In recent years, research into the ways technologies such as smartphones and social media impact children’s mental health and well-being has generated a long-overdue public debate about how to manage the potential harms of our sophisticated new tools. Thanks to the work of social scientists such as Jonathan Haidt and Jean Twenge, parents and educators are now better informed about potential risks of a phone-based childhood.
Yet other challenges remain: How our own use of these technologies has transformed our expectations and behavior, and led to the creation of a world that often seems devoid of basic decency and thoughtfulness; where we navigate public space comfortably enclosed in our own digital bubbles, feeling little sense of obligation to others; and where we become ever more comfortable outsourcing human skills to machines.
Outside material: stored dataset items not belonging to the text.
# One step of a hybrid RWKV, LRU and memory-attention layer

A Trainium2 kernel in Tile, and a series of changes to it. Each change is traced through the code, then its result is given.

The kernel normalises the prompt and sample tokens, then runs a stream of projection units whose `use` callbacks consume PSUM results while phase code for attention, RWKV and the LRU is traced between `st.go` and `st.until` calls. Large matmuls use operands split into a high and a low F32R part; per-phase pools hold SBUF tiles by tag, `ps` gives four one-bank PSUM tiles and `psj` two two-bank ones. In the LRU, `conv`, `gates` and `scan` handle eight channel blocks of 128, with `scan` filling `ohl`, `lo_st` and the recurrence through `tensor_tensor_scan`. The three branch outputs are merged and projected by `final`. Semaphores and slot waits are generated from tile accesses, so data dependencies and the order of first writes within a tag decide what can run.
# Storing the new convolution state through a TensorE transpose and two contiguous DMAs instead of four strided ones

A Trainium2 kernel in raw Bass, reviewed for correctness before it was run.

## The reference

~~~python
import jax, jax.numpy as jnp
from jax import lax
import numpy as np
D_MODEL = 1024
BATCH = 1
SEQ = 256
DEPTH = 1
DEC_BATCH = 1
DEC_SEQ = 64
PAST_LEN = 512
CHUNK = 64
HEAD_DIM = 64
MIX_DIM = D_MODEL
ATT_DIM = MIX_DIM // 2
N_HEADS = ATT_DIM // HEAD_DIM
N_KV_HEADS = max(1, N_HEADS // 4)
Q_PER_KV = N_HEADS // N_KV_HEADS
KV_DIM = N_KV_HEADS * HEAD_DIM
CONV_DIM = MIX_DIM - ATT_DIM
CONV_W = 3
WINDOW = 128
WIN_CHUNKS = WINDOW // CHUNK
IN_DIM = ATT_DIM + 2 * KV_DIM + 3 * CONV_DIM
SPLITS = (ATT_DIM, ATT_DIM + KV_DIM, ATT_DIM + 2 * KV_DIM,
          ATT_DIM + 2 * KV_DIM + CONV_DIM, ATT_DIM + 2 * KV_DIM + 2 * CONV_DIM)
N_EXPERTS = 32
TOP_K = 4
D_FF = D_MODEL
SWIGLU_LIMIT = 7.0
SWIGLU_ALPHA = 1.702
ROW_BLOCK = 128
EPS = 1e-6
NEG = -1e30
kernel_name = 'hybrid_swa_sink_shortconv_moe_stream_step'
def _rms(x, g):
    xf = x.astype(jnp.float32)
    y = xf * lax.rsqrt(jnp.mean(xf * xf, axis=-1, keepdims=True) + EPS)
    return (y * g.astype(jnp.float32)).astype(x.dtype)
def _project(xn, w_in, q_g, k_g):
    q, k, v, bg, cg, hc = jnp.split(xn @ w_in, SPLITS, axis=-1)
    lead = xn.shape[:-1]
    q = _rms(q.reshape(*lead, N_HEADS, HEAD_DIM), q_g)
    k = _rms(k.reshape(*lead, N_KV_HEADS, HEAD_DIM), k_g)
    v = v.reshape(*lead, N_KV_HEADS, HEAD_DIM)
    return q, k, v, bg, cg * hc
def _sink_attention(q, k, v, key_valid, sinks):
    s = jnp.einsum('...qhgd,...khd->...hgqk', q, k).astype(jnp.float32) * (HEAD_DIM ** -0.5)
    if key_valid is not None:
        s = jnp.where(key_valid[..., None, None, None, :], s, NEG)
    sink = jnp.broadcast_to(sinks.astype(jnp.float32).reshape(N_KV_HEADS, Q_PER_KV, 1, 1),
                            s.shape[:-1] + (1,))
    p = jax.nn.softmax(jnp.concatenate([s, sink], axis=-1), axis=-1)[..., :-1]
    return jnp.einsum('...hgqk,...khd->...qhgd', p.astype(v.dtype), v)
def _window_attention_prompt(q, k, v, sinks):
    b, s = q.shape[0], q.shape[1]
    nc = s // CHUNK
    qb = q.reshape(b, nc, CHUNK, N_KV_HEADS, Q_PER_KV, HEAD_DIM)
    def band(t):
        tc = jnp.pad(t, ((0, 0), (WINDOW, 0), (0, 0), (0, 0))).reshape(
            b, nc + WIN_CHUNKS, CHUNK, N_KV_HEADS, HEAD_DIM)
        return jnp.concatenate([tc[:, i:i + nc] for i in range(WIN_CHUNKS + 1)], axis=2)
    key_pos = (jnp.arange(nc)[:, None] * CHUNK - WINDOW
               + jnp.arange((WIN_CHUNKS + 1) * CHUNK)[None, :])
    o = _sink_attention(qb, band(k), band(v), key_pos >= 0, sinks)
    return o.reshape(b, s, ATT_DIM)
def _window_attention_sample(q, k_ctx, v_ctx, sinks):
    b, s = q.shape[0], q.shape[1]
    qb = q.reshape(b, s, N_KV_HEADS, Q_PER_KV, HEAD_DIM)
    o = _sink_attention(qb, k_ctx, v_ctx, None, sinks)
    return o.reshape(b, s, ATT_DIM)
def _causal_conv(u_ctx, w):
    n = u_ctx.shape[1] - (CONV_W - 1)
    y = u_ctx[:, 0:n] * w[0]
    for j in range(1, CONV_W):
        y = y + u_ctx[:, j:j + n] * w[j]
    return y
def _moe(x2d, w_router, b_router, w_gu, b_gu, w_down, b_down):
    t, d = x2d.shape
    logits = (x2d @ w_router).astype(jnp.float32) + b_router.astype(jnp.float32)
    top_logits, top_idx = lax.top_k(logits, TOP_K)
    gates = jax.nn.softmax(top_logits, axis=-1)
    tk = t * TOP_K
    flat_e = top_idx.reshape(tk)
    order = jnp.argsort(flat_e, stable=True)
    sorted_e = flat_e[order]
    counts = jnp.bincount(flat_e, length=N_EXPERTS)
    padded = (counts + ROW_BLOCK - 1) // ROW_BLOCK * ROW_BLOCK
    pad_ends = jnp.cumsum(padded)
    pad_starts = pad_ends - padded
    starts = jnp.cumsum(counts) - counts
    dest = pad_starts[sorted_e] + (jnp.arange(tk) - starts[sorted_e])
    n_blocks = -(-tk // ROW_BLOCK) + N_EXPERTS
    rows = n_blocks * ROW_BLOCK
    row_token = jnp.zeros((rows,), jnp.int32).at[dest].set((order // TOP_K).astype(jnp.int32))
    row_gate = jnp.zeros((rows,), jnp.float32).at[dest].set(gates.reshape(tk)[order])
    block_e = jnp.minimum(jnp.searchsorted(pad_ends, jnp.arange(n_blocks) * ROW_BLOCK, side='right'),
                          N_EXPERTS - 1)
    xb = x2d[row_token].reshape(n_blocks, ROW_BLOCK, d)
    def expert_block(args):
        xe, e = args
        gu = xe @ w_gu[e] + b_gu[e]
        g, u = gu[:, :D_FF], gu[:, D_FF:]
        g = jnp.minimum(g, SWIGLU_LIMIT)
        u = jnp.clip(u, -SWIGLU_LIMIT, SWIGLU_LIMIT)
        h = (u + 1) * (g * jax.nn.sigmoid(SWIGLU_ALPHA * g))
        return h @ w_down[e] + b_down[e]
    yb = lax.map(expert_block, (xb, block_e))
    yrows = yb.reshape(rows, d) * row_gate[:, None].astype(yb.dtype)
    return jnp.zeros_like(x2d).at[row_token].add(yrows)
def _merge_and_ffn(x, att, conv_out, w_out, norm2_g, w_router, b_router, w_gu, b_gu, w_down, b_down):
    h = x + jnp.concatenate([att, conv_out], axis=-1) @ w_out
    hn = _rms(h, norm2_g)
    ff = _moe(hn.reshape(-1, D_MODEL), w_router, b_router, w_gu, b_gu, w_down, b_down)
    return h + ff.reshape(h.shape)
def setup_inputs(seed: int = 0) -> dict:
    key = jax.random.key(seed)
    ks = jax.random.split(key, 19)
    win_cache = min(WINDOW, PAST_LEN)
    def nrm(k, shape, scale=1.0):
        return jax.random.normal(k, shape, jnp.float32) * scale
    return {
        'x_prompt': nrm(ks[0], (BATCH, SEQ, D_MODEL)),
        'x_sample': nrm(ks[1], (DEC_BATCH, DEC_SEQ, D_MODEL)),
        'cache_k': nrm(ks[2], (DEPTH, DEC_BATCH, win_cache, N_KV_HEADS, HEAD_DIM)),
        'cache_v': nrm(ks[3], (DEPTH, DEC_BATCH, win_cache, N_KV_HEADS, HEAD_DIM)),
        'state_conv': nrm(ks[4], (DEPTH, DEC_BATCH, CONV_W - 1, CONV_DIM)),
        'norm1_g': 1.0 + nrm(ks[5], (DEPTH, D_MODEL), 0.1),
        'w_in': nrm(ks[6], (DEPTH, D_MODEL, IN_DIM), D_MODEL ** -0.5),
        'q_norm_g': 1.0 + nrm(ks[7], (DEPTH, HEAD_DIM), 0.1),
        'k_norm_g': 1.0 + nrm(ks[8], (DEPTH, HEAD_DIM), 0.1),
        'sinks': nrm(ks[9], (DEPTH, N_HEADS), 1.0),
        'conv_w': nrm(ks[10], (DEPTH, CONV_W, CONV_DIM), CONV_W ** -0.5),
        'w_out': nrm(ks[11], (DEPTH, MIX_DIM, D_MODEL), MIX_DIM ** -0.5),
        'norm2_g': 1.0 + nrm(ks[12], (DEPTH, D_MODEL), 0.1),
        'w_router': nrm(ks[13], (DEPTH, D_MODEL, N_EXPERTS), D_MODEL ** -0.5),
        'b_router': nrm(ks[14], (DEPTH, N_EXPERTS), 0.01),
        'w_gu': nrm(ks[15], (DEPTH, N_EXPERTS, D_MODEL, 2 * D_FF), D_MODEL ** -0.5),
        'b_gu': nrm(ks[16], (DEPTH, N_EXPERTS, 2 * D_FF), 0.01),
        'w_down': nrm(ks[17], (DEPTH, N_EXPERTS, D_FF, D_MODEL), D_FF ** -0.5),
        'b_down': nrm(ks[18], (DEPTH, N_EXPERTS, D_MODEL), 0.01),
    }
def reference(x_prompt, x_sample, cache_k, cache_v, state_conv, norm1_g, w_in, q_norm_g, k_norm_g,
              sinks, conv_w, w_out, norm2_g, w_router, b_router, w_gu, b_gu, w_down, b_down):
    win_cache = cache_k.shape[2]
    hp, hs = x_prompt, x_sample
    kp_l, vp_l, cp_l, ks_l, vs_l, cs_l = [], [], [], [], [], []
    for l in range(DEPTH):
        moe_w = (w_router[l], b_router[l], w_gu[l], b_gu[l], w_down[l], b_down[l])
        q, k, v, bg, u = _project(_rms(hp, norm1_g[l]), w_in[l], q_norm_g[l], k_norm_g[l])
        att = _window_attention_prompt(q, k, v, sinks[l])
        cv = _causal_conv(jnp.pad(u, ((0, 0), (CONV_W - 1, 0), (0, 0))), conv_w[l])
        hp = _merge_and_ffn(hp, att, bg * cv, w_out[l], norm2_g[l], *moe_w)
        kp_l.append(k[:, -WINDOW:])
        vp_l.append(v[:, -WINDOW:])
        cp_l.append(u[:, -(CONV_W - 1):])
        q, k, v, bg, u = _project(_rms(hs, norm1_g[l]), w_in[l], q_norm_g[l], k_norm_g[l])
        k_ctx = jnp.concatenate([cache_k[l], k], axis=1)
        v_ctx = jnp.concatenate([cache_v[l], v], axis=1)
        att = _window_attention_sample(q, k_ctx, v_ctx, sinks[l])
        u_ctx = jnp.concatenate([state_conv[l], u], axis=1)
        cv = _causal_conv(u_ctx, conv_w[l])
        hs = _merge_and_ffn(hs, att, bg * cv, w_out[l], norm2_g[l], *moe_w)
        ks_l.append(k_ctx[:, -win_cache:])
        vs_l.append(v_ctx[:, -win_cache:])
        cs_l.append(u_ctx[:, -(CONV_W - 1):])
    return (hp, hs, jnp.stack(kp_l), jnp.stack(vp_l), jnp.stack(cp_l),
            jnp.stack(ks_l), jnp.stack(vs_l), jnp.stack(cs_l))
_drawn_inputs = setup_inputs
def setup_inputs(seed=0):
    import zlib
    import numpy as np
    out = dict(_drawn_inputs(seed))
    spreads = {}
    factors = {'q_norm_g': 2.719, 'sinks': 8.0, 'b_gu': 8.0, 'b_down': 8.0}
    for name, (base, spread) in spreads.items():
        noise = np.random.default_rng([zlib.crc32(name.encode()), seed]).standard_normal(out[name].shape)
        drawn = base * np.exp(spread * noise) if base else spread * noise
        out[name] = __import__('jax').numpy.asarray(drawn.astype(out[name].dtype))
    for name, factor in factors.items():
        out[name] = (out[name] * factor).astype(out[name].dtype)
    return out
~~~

These transformations of everyday experience are seemingly less alarming but no less impactful. On average, we spend seven hours a day staring at screens; for younger people, those numbers are much higher. For many of us, our phones are the last thing we touch before falling asleep and the first thing we reach for in the morning. These small decisions, repeated day after day, create habits of mind and new ways of understanding and being in the world. They encourage us to expect convenience, efficiency, seamless interactions and everything on demand. We crave novelty, immediacy, endless options and near-total control of our environment.
Several decades ago, naturalist Robert Michael Pyle lamented the “extinction of experience.” Pyle and others worried that younger generations suffered from “nature deficit disorder” — being raised without the hands-on experience of mucking around outdoors, they argued, these children would grow up disaffected from nature and unlikely to embrace the role of environmental stewards as adults.
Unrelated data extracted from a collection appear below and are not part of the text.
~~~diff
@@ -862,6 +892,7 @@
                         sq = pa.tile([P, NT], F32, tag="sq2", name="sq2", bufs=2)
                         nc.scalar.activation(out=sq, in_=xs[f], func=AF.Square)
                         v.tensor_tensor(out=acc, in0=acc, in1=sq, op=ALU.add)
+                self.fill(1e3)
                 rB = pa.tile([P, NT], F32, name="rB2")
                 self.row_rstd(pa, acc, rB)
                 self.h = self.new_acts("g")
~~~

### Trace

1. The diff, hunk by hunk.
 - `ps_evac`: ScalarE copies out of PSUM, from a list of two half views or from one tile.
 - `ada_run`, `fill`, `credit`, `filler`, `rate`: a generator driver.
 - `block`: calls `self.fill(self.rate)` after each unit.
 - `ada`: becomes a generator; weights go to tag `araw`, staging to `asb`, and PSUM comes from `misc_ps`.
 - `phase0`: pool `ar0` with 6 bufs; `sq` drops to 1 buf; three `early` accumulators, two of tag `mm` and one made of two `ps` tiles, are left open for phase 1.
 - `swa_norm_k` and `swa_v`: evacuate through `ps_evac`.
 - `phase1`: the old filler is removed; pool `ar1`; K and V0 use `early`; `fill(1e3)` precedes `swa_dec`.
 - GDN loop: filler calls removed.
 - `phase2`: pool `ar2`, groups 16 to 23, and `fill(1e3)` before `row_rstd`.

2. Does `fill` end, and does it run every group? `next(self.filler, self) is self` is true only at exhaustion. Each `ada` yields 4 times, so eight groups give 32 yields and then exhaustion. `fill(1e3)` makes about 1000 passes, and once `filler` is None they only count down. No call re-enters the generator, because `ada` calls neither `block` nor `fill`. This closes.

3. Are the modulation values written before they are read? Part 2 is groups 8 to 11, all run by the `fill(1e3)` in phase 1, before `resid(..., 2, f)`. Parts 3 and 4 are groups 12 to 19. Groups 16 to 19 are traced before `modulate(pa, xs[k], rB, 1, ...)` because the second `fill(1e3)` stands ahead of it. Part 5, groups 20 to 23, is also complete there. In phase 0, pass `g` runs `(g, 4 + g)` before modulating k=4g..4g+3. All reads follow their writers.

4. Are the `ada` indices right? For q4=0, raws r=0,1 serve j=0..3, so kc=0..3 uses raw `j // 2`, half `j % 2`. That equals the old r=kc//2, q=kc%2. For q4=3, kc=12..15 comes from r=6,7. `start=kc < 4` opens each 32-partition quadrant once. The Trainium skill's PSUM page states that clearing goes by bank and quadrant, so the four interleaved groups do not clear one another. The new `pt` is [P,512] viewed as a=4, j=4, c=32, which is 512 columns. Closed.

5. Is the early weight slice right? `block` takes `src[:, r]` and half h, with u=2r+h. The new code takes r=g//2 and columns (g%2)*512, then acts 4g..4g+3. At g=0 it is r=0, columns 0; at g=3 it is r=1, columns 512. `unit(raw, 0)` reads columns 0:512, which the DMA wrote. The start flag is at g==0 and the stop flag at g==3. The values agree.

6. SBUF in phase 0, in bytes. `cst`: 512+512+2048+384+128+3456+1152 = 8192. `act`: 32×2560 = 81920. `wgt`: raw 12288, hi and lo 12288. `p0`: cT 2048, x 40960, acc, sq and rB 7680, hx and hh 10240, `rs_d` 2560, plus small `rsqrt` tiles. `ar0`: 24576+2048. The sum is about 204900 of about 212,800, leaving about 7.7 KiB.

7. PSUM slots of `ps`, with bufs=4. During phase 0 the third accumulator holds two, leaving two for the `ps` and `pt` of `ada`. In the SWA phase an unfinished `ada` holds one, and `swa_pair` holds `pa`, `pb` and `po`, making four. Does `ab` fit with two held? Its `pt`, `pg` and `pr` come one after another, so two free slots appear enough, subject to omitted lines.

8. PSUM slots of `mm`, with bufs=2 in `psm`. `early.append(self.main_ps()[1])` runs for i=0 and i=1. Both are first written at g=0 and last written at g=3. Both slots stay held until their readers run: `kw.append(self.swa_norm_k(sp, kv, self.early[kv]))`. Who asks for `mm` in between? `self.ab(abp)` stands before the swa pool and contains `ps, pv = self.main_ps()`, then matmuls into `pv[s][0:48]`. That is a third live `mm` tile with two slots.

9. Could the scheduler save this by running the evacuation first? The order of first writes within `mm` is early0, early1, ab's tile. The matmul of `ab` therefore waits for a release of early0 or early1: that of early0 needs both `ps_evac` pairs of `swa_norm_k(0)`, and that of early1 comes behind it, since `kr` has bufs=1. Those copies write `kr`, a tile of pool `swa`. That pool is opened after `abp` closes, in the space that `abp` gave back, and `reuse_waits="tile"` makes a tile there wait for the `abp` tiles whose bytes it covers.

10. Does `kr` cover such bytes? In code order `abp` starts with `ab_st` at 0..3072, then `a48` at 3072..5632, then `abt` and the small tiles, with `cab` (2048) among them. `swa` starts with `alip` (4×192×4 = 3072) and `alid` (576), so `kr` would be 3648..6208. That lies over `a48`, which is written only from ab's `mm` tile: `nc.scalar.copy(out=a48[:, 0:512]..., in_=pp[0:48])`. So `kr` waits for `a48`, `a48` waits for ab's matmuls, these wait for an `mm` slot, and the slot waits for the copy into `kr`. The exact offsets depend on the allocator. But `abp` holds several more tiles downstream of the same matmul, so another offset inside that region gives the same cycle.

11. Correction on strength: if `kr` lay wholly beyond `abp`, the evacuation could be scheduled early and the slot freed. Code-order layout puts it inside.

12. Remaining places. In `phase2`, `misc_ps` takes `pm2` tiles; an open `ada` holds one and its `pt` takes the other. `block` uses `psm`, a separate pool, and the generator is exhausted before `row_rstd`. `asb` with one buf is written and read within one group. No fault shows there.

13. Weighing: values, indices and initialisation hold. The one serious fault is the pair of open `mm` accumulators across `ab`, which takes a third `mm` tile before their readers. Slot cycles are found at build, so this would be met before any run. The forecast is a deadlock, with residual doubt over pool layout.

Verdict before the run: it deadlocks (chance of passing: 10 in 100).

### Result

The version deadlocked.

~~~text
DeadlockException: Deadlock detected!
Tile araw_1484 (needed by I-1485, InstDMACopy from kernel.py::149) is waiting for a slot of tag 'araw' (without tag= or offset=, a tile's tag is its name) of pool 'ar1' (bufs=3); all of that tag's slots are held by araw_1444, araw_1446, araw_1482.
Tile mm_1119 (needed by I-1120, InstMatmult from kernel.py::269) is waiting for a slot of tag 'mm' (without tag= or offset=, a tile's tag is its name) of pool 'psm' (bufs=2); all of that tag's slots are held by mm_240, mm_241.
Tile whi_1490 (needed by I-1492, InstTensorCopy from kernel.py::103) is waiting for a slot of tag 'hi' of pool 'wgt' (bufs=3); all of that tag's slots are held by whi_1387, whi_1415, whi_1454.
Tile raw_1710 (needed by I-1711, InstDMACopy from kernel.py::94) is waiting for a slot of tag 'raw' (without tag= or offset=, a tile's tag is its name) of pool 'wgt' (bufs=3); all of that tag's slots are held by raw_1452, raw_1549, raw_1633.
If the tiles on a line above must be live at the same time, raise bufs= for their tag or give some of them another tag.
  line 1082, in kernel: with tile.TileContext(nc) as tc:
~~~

Several decades after Pyle coined the phrase, this challenge — to live in the real world, with all its messy physical realities — is one we all face. Our experiences of pleasure, hands-on skills, self reliance, relationships and connection to nature are all threatened by mediating technology. Daily intimacy with the physical world recedes, little by little, while our attachment to digital worlds grows. More and more, we relate to our world through information about it rather than direct experience with it.
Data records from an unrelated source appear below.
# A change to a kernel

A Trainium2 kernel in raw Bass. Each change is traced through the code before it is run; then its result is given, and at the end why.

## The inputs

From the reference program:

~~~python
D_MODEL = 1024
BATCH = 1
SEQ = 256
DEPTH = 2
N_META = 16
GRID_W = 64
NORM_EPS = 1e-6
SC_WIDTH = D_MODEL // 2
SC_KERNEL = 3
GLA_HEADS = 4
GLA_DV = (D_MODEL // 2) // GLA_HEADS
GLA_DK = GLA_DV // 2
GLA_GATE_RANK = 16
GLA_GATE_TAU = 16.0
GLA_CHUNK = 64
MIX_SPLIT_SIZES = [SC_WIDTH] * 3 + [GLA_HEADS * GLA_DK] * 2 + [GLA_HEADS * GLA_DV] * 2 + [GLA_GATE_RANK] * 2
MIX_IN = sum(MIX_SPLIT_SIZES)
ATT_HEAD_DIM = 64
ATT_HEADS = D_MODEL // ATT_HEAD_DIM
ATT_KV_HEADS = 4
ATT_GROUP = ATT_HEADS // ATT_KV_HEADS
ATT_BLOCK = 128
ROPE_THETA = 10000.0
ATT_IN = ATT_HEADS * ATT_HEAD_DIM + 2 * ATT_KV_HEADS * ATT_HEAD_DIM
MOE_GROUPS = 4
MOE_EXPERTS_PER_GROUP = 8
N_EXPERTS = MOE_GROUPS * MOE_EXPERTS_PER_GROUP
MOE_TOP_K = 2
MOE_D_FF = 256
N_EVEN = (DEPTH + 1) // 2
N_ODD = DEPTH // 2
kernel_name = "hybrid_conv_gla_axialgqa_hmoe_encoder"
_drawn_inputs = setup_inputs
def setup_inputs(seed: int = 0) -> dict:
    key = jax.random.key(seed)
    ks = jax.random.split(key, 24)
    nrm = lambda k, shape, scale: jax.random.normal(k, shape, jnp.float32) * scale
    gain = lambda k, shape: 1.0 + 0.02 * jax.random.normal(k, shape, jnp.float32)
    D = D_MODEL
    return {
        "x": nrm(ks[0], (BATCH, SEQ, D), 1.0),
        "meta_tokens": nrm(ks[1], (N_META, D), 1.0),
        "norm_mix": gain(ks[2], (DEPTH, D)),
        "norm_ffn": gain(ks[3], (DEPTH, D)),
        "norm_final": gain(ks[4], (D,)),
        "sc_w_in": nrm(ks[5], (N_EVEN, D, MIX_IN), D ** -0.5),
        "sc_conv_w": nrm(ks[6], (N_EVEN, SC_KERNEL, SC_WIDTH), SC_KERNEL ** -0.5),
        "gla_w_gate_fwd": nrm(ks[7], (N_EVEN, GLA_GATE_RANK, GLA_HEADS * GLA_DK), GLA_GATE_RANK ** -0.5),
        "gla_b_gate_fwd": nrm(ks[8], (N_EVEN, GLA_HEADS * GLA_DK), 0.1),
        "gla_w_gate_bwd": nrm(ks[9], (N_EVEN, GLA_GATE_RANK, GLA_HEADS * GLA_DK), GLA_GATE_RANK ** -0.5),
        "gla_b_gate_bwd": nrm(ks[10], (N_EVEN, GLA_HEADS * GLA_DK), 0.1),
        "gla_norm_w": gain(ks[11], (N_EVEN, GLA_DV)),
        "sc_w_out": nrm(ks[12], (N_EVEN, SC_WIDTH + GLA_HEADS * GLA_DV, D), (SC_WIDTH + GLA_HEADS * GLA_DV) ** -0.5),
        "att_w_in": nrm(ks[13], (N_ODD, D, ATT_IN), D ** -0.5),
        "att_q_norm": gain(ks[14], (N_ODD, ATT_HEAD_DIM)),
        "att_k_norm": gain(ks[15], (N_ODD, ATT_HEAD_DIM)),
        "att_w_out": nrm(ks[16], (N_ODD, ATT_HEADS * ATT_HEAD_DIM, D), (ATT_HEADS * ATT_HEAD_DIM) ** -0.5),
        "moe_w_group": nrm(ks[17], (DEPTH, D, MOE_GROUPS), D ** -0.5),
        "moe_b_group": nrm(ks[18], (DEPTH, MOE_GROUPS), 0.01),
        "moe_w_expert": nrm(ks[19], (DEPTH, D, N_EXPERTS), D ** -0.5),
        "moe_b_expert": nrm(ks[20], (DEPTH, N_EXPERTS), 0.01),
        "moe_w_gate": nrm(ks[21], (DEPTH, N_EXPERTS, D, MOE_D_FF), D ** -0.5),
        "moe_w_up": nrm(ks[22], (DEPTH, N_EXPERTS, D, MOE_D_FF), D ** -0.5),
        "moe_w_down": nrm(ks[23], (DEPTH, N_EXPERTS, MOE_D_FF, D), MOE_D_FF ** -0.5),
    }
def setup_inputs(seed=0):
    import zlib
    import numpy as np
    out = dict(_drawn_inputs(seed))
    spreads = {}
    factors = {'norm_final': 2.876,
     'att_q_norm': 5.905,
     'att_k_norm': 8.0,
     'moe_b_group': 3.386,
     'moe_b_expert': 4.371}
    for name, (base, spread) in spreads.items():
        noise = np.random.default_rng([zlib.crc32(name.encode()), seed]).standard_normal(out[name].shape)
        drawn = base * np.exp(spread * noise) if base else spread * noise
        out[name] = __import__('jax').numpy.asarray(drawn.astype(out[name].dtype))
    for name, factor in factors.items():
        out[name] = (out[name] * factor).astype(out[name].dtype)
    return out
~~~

The platforms and screens on which we spend our days effectively have become our new character-forming institutions. They have invaded the private world of existing institutions such as the family and become indispensable in the public world of work and leisure. They promise us, as an Apple slogan once put it, a world that is “automatic, effortless, and seamless.” In many ways, our technologies have made good on that promise, but in the process, we are changed.
The Disappearing Human Touch
There are several areas where crucial human experiences have deteriorated or are disappearing.
Consider face-to-face interaction. Data from the American Time Use Survey show significant declines in the amount of time Americans spend face-to-face with friends; in the past 20 years, time spent with others has declined more than 20 percent, and more than 35 percent for people younger than 25. We spend an increasing amount of time in self-isolation, and some experts warn that the 21st century might be one marked by a “loneliness epidemic.”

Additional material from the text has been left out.